SUPPLIED RECORDS -
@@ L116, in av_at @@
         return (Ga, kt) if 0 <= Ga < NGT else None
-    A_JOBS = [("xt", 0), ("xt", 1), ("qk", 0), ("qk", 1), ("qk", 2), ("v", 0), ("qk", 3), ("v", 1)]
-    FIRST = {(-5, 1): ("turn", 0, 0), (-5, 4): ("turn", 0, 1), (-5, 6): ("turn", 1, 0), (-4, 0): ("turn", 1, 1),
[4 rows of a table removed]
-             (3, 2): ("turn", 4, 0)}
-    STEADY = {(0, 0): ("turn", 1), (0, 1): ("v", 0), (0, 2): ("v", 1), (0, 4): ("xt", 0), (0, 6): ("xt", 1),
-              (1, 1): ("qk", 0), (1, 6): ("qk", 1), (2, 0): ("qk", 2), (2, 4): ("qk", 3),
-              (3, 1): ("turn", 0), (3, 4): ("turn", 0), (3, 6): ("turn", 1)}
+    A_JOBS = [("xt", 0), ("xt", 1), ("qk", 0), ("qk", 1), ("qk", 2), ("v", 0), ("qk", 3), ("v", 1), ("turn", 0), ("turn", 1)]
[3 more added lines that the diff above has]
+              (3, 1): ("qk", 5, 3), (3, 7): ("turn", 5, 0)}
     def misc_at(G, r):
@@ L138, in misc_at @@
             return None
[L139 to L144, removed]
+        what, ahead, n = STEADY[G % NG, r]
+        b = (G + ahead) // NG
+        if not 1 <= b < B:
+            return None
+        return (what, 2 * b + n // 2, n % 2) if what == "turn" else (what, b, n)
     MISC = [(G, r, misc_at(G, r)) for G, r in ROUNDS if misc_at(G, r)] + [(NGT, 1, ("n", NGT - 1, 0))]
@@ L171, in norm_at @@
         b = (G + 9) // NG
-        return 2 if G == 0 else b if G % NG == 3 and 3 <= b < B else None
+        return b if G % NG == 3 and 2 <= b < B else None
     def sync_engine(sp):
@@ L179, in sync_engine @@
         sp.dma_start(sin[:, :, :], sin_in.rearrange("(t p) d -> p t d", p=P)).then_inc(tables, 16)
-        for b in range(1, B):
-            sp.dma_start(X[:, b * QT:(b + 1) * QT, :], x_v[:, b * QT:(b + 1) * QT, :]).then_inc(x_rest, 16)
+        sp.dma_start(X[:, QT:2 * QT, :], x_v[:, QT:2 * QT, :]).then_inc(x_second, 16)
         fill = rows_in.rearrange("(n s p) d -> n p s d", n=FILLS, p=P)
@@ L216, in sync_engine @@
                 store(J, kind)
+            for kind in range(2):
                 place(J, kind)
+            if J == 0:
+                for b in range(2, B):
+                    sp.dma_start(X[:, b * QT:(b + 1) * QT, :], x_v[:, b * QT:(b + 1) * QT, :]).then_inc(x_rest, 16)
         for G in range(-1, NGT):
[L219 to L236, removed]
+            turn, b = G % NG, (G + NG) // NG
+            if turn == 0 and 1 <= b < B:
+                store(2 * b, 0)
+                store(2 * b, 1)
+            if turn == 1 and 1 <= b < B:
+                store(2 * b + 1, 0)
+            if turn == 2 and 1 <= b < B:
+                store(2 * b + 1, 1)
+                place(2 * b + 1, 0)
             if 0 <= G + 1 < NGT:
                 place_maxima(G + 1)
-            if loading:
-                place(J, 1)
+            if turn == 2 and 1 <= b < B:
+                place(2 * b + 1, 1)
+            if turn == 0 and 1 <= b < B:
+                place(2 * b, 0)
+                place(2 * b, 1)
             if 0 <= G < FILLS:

WHAT YOU WILL DO - All of the data must be written out again, exactly as it stands.

RESULT OF THE EXERCISE -
@@ L116, in av_at @@
         return (Ga, kt) if 0 <= Ga < NGT else None
-    A_JOBS = [("xt", 0), ("xt", 1), ("qk", 0), ("qk", 1), ("qk", 2), ("v", 0), ("qk", 3), ("v", 1)]
-    FIRST = {(-5, 1): ("turn", 0, 0), (-5, 4): ("turn", 0, 1), (-5, 6): ("turn", 1, 0), (-4, 0): ("turn", 1, 1),
[4 rows of a table removed]
-             (3, 2): ("turn", 4, 0)}
-    STEADY = {(0, 0): ("turn", 1), (0, 1): ("v", 0), (0, 2): ("v", 1), (0, 4): ("xt", 0), (0, 6): ("xt", 1),
-              (1, 1): ("qk", 0), (1, 6): ("qk", 1), (2, 0): ("qk", 2), (2, 4): ("qk", 3),
-              (3, 1): ("turn", 0), (3, 4): ("turn", 0), (3, 6): ("turn", 1)}
+    A_JOBS = [("xt", 0), ("xt", 1), ("qk", 0), ("qk", 1), ("qk", 2), ("v", 0), ("qk", 3), ("v", 1), ("turn", 0), ("turn", 1)]
[3 more added lines that the diff above has]
+              (3, 1): ("qk", 5, 3), (3, 7): ("turn", 5, 0)}
     def misc_at(G, r):
@@ L138, in misc_at @@
             return None
[L139 to L144, removed]
+        what, ahead, n = STEADY[G % NG, r]
+        b = (G + ahead) // NG
+        if not 1 <= b < B:
+            return None
+        return (what, 2 * b + n // 2, n % 2) if what == "turn" else (what, b, n)
     MISC = [(G, r, misc_at(G, r)) for G, r in ROUNDS if misc_at(G, r)] + [(NGT, 1, ("n", NGT - 1, 0))]
@@ L171, in norm_at @@
         b = (G + 9) // NG
-        return 2 if G == 0 else b if G % NG == 3 and 3 <= b < B else None
+        return b if G % NG == 3 and 2 <= b < B else None
     def sync_engine(sp):
@@ L179, in sync_engine @@
         sp.dma_start(sin[:, :, :], sin_in.rearrange("(t p) d -> p t d", p=P)).then_inc(tables, 16)
-        for b in range(1, B):
-            sp.dma_start(X[:, b * QT:(b + 1) * QT, :], x_v[:, b * QT:(b + 1) * QT, :]).then_inc(x_rest, 16)
+        sp.dma_start(X[:, QT:2 * QT, :], x_v[:, QT:2 * QT, :]).then_inc(x_second, 16)
         fill = rows_in.rearrange("(n s p) d -> n p s d", n=FILLS, p=P)
@@ L216, in sync_engine @@
                 store(J, kind)
+            for kind in range(2):
                 place(J, kind)
+            if J == 0:
+                for b in range(2, B):
+                    sp.dma_start(X[:, b * QT:(b + 1) * QT, :], x_v[:, b * QT:(b + 1) * QT, :]).then_inc(x_rest, 16)
         for G in range(-1, NGT):
[L219 to L236, removed]
+            turn, b = G % NG, (G + NG) // NG
+            if turn == 0 and 1 <= b < B:
+                store(2 * b, 0)
+                store(2 * b, 1)
+            if turn == 1 and 1 <= b < B:
+                store(2 * b + 1, 0)
+            if turn == 2 and 1 <= b < B:
+                store(2 * b + 1, 1)
+                place(2 * b + 1, 0)
             if 0 <= G + 1 < NGT:
                 place_maxima(G + 1)
-            if loading:
-                place(J, 1)
+            if turn == 2 and 1 <= b < B:
+                place(2 * b + 1, 1)
+            if turn == 0 and 1 <= b < B:
+                place(2 * b, 0)
+                place(2 * b, 1)
             if 0 <= G < FILLS:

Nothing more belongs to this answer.